É que nos últimos cinco anos a riqueza daqueles 62 multimilionários aumentou 44%, enquanto, ao invés, a dos 3,5 mil milhões de cidadãos decresceu 41%.
E face a estes dados que se estão a agravar à velocidade da luz, como se vê, eu creio que ninguém poderá ficar indiferente. Ninguém se pode render a este fatalismo que está a cercear à nascença a esperança de tantos milhares de milhões de cidadãos em Portugal, na Europa e no mundo.
Eu não quero aqui colocar em causa esses valores fundacionais dos estados democráticos modernos, os valores da liberdade, da democracia, da igualdade perante a justiça, perante a educação e perante a saúde. Mas isso não me impede de dizer que todos percebemos demasiado bem que por detrás desse discurso e desses apregoados valores não pode deixar de haver, há mesmo, uma retórica falaciosa.

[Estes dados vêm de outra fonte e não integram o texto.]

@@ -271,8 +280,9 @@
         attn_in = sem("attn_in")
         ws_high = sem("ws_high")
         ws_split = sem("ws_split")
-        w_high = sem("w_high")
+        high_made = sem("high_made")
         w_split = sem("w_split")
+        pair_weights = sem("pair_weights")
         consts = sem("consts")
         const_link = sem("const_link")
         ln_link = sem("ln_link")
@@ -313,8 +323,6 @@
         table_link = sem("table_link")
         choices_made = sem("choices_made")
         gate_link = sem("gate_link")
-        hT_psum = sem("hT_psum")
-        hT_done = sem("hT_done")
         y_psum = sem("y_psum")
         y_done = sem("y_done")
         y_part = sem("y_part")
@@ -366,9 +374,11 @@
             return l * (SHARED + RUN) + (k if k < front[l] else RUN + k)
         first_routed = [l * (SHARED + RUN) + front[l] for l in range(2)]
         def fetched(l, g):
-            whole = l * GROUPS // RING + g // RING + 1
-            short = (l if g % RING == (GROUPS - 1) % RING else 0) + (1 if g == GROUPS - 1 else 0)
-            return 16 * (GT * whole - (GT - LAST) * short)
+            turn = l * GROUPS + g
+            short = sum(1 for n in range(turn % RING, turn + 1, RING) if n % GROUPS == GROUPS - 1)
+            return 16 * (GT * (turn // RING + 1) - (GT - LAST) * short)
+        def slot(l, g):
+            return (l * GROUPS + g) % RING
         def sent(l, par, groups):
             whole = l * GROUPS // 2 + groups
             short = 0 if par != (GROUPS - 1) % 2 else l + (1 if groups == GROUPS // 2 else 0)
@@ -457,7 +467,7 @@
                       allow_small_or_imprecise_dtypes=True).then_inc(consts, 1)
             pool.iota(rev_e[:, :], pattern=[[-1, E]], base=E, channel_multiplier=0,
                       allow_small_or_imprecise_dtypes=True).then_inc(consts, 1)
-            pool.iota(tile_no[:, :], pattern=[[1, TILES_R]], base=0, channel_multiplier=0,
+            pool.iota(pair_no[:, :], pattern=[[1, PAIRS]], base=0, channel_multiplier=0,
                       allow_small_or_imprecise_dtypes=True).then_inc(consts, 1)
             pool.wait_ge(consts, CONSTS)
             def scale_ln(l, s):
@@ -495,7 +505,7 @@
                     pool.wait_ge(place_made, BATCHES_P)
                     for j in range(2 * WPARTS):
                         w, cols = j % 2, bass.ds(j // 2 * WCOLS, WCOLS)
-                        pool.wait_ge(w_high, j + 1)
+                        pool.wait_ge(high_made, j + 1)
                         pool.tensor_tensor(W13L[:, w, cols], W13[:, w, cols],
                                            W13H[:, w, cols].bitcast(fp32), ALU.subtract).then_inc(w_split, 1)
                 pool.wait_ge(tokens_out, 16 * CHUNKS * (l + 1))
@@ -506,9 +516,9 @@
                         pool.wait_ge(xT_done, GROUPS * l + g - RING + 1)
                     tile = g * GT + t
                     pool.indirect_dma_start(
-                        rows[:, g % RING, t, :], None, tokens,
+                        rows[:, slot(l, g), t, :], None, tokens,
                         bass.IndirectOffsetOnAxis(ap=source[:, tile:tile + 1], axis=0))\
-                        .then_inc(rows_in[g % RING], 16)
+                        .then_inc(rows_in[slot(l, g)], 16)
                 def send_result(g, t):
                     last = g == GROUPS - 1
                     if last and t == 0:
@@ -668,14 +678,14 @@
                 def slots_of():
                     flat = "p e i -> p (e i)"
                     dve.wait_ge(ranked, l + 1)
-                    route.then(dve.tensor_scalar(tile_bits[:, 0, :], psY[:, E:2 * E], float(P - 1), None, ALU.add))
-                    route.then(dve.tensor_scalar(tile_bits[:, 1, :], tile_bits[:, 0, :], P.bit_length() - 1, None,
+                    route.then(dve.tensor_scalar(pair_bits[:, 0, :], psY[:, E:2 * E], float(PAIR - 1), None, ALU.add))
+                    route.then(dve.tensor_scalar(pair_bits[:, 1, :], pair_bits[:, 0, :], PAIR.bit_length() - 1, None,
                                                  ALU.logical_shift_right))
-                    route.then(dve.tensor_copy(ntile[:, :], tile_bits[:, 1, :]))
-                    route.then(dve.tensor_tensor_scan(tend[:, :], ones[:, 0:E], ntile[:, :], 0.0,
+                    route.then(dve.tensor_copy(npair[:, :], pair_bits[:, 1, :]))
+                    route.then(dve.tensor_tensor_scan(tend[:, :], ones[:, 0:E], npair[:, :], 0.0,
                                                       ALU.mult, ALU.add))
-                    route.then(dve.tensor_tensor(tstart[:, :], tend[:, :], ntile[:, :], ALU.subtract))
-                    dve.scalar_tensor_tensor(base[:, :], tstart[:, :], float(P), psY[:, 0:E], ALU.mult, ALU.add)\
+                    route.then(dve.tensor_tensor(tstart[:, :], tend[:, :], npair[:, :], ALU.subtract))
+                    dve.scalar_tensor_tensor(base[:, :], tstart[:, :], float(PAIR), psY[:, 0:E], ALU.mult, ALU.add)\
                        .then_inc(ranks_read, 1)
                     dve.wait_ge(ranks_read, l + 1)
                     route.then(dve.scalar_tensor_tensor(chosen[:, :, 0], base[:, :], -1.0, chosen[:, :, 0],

Ou seja, se aqui chegámos e aqui chegámos com estas discrepâncias absurdas, inadmissíveis, irracionais, geradoras de conflitualidade, compete-nos não transigir ante este este fermento de ódio e de terror.
Está claro que não podemos nem mais um minuto prosseguir como se isto não existisse. Não podemos deixar de clamar contra este estado de coisas. Não podemos fechar os olhos ante os paraísos fiscais onde deixamos lavar mais branco a corrupção e o crime.
É evidente que enquanto as lideranças mundiais, das forças políticas democráticas, de base humanista, inspiradas pela social-democracia, pelo socialismo ou pelo liberalismo democrático, não cortarem cerce com essas dependências mais ou menos explícitas, com essa promiscuidade, com esses “iluminadíssimos e competentíssimos” 62 cidadãos não vamos lá e, pior que isso, permitimos que o discurso político se radicalize e que forças extremistas saiam vitoriosas, paradoxalmente, alimentadas por discursos e valores que mais potenciam as desigualdades.
Será que não está na hora de se envergonharem de ir a Davos? Afinal o que vão lá fazer?